● **Work required**
Only lines containing "projection" are wanted from the data below. Copy those lines.

(Dataset excerpts)
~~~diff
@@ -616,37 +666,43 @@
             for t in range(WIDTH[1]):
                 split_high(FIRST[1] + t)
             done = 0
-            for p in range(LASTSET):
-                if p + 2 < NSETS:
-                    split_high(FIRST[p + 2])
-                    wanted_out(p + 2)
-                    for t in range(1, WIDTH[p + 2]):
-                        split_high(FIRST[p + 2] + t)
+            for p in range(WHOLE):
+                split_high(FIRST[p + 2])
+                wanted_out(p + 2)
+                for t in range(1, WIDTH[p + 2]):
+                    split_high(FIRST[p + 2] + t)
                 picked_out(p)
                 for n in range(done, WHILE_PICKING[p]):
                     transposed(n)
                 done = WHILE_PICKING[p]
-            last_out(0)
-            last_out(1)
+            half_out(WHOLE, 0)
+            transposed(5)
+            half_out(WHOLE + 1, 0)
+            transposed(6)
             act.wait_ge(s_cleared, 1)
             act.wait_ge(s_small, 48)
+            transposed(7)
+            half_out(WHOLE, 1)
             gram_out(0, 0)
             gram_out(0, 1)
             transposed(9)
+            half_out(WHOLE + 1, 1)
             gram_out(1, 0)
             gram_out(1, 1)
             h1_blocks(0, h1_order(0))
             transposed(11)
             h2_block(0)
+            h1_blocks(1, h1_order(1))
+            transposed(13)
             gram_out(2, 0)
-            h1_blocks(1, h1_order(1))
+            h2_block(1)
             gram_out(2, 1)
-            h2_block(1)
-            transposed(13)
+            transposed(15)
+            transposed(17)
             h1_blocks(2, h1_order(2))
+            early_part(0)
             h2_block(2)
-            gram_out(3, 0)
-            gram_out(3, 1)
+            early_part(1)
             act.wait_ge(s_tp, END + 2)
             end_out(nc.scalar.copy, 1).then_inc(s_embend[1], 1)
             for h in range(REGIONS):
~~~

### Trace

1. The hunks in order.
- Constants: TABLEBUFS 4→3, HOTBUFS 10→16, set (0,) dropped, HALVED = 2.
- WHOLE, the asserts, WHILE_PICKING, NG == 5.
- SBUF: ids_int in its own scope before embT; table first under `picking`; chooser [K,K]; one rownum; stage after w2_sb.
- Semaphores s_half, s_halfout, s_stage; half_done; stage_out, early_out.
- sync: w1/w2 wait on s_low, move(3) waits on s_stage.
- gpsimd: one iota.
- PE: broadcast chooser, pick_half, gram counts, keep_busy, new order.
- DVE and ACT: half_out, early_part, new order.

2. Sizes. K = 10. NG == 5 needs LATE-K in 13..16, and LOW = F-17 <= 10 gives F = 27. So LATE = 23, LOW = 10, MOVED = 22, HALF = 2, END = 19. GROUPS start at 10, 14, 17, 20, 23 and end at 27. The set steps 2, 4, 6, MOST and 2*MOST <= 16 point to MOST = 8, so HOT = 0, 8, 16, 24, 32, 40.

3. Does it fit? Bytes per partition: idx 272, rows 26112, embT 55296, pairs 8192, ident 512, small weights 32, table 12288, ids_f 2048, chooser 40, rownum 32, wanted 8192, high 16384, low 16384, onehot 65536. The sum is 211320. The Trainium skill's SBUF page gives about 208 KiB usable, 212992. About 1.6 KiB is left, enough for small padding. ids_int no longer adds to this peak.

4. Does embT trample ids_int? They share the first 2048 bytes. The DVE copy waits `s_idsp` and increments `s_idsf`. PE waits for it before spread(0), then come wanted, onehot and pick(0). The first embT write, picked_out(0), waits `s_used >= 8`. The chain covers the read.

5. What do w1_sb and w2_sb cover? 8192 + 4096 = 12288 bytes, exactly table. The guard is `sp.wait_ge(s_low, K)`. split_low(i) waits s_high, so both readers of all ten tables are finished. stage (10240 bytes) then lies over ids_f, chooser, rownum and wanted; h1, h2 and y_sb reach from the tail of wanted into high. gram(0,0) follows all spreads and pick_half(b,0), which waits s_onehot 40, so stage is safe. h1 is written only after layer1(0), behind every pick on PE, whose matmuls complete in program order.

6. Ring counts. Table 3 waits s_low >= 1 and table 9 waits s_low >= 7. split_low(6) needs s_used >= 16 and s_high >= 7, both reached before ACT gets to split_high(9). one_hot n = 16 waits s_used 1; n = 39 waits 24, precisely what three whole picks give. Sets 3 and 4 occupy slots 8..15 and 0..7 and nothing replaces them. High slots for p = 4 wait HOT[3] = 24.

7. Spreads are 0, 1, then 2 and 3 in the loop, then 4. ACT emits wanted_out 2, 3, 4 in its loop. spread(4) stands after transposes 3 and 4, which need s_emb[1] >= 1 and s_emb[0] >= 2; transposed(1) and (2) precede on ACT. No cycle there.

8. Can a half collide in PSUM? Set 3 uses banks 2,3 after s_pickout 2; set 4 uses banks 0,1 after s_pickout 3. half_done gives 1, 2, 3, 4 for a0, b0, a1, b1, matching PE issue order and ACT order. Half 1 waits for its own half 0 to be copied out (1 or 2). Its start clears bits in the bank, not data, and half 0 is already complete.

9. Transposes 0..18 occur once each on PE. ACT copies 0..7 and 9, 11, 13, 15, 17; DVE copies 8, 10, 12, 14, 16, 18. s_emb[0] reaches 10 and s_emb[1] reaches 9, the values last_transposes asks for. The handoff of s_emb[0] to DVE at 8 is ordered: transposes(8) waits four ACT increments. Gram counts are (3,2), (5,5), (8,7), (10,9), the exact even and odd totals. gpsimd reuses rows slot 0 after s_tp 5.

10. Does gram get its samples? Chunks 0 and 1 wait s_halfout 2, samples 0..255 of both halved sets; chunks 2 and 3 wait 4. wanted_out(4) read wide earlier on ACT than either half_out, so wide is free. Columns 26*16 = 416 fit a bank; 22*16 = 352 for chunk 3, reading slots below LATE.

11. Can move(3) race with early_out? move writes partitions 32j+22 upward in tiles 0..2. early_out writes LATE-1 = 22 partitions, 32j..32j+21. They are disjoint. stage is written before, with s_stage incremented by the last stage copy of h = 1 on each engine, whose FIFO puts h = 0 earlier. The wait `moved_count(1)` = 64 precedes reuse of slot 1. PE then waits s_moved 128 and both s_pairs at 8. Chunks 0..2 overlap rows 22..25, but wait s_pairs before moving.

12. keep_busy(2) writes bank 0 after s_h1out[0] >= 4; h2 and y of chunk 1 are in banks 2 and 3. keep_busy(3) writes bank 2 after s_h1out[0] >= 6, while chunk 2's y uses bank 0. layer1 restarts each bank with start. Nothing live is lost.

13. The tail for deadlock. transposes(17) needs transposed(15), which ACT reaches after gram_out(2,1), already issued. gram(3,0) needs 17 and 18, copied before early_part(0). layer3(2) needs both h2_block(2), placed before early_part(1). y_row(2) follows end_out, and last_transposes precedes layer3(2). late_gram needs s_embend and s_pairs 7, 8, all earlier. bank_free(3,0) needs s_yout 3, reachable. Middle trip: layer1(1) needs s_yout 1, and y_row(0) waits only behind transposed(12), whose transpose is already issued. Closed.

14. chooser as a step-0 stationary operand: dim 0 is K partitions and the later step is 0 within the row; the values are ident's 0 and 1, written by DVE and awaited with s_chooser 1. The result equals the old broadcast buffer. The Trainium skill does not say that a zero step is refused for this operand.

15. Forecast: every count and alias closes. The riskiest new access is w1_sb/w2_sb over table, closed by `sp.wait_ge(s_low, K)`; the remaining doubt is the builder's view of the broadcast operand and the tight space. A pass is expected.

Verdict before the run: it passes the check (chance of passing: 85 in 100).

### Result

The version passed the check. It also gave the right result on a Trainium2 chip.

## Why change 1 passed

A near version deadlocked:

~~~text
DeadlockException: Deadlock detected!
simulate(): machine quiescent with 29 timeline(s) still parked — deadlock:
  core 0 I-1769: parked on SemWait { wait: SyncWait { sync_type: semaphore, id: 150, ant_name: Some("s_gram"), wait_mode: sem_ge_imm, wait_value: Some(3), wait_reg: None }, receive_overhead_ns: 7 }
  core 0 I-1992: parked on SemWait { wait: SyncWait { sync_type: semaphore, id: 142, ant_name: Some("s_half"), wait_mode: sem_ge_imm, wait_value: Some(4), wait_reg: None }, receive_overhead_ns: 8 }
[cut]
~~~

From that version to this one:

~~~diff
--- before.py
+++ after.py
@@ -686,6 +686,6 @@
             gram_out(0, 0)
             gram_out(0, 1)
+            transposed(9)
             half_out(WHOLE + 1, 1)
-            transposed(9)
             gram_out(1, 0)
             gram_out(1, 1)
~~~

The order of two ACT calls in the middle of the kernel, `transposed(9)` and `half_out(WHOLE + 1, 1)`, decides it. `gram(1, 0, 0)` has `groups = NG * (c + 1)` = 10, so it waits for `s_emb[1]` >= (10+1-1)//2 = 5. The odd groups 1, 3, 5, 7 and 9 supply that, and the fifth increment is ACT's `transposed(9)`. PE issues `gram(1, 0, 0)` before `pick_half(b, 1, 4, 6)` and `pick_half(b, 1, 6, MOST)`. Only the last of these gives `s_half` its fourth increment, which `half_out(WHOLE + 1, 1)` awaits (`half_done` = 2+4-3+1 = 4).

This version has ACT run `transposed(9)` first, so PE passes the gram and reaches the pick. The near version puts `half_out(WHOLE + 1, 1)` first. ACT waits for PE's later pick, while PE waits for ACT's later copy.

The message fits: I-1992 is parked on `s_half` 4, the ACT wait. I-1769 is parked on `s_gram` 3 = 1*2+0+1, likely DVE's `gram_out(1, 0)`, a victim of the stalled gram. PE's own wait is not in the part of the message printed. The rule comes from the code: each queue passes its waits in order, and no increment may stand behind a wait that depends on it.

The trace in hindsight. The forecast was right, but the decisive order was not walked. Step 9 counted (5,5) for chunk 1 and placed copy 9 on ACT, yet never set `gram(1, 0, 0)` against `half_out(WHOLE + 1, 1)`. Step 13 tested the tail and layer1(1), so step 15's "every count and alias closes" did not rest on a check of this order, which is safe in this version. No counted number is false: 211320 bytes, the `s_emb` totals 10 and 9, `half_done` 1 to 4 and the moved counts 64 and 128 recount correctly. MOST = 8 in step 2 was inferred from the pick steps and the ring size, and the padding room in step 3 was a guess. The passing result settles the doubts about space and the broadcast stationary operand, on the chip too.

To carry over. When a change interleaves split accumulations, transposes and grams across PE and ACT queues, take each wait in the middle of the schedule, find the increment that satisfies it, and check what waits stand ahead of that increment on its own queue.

---

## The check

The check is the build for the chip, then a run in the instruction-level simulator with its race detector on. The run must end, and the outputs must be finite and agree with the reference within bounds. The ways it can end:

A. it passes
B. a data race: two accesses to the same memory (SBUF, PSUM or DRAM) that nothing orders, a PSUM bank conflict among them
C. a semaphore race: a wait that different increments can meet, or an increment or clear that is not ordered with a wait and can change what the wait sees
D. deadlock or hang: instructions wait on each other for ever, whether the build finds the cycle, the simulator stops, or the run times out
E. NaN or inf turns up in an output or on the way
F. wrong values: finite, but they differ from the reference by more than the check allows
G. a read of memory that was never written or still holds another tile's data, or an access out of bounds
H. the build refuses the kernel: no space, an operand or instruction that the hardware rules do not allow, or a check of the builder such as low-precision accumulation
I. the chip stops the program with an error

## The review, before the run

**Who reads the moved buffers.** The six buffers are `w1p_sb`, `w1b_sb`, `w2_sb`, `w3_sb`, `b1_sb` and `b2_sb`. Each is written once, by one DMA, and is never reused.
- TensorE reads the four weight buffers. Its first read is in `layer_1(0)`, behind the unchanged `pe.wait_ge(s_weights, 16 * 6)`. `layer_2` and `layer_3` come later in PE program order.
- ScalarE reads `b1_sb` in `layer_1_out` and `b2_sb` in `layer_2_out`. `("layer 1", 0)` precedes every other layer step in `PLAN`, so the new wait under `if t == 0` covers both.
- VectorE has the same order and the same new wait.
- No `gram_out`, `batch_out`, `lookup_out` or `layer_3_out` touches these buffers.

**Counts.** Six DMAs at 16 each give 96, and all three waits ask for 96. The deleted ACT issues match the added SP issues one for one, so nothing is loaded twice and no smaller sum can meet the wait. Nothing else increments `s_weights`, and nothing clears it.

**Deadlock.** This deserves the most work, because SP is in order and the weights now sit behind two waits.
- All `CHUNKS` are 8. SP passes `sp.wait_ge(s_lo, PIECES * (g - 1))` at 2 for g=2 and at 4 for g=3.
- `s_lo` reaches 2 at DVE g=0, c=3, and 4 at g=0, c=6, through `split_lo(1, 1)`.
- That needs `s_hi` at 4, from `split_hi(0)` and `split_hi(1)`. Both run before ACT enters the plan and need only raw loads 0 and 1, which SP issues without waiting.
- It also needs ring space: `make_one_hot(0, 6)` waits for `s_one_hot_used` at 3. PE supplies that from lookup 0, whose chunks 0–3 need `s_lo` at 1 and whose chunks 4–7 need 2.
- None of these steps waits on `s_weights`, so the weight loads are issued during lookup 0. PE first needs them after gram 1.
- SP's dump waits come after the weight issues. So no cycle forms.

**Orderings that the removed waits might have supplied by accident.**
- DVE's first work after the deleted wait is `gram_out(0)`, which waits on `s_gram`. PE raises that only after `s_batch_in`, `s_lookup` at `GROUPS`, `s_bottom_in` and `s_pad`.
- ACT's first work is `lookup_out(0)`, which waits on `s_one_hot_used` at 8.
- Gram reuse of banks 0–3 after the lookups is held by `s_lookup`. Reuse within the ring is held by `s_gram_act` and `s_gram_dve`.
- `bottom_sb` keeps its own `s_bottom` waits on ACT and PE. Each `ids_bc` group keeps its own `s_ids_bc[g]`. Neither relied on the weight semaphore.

...

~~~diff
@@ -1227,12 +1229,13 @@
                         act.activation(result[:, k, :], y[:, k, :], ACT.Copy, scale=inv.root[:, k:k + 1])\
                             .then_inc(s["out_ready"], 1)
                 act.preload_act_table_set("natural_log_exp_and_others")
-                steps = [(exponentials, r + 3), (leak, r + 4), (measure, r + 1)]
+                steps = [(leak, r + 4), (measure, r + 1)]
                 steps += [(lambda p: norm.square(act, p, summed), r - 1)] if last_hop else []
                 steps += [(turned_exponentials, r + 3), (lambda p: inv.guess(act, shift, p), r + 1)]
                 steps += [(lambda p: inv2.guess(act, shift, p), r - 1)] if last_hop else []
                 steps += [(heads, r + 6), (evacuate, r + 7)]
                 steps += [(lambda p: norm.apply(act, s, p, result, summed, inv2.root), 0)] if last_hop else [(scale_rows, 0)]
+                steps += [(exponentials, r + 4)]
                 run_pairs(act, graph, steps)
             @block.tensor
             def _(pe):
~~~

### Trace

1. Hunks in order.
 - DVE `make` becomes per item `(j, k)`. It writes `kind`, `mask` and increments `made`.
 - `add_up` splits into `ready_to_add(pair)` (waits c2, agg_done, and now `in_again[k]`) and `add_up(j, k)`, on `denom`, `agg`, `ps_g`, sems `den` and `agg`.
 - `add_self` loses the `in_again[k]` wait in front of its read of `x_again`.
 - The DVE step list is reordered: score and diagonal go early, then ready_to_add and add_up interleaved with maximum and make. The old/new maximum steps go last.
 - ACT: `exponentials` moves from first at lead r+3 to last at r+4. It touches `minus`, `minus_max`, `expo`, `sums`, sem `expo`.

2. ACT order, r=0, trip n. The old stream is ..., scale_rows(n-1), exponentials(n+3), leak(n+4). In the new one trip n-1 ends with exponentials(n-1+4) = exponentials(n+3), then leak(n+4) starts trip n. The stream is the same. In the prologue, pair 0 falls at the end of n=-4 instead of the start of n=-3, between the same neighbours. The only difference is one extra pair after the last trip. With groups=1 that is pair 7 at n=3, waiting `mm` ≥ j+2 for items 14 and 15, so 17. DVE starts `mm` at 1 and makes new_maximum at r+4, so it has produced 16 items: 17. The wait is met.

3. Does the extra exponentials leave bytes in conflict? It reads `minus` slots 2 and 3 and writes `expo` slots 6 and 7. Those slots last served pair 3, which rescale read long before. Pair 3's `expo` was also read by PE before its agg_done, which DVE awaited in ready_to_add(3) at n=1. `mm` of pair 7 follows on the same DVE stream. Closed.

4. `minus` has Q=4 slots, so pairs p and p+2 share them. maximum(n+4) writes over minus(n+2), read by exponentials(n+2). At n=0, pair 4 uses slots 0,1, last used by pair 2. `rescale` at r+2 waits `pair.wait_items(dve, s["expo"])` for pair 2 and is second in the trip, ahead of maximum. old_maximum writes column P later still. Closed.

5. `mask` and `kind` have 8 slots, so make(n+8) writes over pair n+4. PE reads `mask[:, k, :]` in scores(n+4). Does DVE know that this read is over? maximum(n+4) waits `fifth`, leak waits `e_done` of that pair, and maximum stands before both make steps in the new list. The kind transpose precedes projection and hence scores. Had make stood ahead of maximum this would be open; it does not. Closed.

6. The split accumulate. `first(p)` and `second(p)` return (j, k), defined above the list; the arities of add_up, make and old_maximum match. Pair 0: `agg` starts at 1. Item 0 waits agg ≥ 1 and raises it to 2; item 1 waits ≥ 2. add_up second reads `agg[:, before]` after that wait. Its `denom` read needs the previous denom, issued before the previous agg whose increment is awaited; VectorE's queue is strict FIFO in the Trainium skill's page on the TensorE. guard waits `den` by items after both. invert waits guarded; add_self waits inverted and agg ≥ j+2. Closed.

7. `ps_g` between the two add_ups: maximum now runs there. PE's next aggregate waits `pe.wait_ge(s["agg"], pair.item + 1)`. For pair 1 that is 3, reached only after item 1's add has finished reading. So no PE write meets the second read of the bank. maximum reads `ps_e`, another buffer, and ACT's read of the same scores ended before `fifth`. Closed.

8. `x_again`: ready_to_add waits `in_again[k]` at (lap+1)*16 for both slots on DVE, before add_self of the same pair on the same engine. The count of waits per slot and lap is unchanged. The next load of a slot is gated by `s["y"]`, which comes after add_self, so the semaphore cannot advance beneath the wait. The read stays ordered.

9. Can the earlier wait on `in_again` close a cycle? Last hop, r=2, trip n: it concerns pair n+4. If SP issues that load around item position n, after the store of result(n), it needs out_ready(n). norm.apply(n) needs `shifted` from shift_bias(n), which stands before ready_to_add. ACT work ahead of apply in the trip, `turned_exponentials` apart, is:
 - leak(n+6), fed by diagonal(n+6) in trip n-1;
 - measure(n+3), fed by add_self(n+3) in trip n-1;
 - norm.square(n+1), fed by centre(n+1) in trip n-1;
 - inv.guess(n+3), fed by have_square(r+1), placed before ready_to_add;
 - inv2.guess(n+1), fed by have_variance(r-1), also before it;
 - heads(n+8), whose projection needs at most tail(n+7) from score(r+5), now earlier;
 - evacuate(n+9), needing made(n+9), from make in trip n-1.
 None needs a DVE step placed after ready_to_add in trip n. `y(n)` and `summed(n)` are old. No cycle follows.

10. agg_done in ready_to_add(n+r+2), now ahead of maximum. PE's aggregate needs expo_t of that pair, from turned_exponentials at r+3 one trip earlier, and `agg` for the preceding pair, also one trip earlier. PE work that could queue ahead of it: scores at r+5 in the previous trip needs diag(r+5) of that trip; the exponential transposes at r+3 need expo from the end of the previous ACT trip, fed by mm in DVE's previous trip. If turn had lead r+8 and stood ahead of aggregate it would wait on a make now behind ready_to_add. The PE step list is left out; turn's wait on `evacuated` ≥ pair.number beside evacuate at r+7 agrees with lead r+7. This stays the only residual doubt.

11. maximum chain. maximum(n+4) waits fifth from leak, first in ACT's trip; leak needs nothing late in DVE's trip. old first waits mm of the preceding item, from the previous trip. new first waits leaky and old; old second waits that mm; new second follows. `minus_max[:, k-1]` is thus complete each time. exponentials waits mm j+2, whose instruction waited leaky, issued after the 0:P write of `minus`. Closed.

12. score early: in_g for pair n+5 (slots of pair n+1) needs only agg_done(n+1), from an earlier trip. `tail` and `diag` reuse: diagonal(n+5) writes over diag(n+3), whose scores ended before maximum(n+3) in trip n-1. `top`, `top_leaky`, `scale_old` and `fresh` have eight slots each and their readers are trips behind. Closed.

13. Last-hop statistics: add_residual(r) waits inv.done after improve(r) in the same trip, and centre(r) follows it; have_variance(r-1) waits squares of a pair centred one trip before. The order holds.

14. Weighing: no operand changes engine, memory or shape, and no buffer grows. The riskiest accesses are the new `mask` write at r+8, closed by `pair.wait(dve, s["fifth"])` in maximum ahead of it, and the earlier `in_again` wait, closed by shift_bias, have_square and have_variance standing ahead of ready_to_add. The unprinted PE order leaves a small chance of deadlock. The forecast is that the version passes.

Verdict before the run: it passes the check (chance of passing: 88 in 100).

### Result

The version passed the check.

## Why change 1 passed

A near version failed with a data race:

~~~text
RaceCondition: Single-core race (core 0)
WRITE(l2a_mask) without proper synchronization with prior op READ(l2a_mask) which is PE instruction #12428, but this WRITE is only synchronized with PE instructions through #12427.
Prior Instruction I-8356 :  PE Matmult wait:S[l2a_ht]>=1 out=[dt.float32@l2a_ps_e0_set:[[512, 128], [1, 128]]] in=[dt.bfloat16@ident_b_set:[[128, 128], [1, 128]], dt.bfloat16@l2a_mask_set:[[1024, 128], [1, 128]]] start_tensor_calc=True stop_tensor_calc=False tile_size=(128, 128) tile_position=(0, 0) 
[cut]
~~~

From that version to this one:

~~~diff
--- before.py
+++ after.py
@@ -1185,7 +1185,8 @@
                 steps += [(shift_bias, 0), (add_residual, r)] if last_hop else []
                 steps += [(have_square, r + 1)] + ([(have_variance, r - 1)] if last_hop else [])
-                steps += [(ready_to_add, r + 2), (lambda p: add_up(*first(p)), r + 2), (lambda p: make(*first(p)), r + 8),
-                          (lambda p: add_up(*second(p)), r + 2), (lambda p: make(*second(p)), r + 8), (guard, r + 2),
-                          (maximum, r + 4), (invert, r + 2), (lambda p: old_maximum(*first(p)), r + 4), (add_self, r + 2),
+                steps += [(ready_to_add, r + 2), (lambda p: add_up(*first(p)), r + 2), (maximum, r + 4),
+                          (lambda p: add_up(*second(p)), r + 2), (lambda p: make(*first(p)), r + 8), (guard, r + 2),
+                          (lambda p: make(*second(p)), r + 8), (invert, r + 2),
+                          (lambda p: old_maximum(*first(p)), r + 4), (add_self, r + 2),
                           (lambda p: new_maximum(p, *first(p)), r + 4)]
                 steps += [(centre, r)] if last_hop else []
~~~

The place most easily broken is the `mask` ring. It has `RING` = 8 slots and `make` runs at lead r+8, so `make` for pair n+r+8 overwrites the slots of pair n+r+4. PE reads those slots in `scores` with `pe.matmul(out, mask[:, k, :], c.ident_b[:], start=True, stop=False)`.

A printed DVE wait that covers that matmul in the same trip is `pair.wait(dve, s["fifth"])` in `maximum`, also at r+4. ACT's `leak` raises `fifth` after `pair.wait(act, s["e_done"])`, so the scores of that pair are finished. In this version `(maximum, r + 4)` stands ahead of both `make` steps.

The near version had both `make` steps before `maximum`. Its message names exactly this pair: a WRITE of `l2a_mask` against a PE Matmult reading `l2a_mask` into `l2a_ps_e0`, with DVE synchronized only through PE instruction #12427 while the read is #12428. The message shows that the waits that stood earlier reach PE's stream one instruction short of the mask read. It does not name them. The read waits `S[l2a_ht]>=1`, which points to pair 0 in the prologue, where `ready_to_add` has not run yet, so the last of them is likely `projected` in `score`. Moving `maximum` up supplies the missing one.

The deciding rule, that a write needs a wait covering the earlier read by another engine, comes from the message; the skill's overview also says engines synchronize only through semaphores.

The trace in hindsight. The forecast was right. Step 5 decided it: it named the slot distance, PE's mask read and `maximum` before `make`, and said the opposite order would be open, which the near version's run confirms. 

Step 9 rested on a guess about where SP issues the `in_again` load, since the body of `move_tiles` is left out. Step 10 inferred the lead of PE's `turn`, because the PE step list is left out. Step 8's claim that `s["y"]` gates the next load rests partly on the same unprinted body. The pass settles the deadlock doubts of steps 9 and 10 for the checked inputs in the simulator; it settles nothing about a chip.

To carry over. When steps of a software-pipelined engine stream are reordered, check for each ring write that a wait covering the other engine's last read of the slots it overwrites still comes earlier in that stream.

● **Result of the exercise**
5. `mask` and `kind` have 8 slots, so make(n+8) writes over pair n+4. PE reads `mask[:, k, :]` in scores(n+4). Does DVE know that this read is over? maximum(n+4) waits `fifth`, leak waits `e_done` of that pair, and maximum stands before both make steps in the new list. The kind transpose precedes projection and hence scores. Had make stood ahead of maximum this would be open; it does not. Closed.
 - heads(n+8), whose projection needs at most tail(n+7) from score(r+5), now earlier;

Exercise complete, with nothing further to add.